How many times have you seen my balls?

Not very often, as I recall.

So why are you . . . seeing them at all?"

Kurt came in again with the chorus, this time meeting the gaze of the couple with wide, wild eyes.

"Why are you staring at his balls?

We don't really know at alls!

But we like to sing about balls.

Ballsy-balls, ballsy ballsy balls!"

Another person had joined the audience as Kurt busted out a solo jam. Staying true to his inherent talents, Joe never actually plucked or strummed at the guitar covering his nether bits, although he did gesture and gyrate emphatically as Kurt riffed. When Kurt finished the legitimately interesting part of their song, Joe got back to belting.

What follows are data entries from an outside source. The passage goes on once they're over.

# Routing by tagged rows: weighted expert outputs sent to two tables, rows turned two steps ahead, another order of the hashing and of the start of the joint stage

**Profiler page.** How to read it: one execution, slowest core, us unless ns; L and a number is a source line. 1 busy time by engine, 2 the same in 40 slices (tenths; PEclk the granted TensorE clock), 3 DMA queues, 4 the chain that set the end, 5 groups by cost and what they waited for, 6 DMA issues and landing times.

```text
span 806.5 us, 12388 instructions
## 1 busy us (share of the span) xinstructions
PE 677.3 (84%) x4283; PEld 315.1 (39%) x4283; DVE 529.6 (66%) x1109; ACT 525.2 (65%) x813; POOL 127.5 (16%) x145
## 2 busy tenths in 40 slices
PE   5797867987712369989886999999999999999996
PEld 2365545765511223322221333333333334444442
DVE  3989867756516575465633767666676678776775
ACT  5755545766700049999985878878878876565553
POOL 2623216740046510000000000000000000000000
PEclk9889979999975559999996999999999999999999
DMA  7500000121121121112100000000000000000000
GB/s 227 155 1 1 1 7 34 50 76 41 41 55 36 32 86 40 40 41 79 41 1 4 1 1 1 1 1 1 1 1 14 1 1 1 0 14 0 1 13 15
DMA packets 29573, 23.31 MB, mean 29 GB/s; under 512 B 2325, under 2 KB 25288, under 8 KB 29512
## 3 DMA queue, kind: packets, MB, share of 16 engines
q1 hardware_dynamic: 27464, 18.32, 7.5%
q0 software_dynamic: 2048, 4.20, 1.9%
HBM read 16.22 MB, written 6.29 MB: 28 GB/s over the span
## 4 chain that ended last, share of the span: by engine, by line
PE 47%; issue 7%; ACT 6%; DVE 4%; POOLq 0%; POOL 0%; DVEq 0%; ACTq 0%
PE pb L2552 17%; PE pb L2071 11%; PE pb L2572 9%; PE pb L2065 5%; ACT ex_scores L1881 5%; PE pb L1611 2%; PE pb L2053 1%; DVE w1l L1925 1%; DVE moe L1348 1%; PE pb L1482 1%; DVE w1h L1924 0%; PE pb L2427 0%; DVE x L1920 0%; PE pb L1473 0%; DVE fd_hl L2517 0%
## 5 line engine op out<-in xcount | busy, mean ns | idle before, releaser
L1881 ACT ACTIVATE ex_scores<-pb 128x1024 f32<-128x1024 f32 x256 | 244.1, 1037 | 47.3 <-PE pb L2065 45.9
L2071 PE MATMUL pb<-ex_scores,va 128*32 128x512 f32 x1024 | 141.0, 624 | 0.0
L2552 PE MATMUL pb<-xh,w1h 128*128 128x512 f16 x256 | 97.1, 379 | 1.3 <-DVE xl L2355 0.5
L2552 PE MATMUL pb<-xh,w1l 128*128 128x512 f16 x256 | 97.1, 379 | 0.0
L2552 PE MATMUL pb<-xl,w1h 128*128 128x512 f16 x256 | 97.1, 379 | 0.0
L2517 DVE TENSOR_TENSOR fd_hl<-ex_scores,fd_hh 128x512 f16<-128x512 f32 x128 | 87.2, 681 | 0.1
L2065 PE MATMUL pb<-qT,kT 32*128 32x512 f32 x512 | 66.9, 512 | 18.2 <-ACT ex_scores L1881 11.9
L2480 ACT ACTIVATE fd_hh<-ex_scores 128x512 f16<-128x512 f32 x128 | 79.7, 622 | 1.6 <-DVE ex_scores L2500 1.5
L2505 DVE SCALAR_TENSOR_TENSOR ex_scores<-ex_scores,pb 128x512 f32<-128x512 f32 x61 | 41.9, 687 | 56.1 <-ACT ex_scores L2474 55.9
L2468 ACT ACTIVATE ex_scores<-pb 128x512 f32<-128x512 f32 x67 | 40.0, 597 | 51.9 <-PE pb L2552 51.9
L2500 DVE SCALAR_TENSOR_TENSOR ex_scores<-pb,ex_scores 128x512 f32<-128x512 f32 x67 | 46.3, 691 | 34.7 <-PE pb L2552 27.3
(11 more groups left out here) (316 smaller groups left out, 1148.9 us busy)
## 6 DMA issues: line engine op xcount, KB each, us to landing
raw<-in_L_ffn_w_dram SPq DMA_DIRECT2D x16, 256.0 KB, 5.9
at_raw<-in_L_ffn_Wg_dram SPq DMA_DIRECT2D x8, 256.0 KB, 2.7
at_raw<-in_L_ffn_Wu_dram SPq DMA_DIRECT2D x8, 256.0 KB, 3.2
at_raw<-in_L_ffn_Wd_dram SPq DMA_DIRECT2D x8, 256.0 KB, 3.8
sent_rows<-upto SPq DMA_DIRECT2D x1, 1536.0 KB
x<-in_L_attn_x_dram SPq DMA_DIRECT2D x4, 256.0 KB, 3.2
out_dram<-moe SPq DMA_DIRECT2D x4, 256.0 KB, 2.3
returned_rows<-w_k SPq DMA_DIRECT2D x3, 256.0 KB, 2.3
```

"Hey guess what? I am still naked.

Naked as the day I was born.

I'm sure you're tired of hearing bout my balls,

and how big they actually are.

So I'm gonna end this song;

I'm gonna end it righ—hight . . . now."

The music stopped abruptly and Kurt flipped a hat forward to collect tips. The small audience took a collective step back from the nude man's innocent advance before quickly dispersing.

"Put some clothes on, assholes."

"You guys suck," another anonymous coward mumbled just loud enough to be heard.

"Jackass!" Joe spat in retort. He backhanded Kurt's shoulder. "These people have no appreciation for art, man."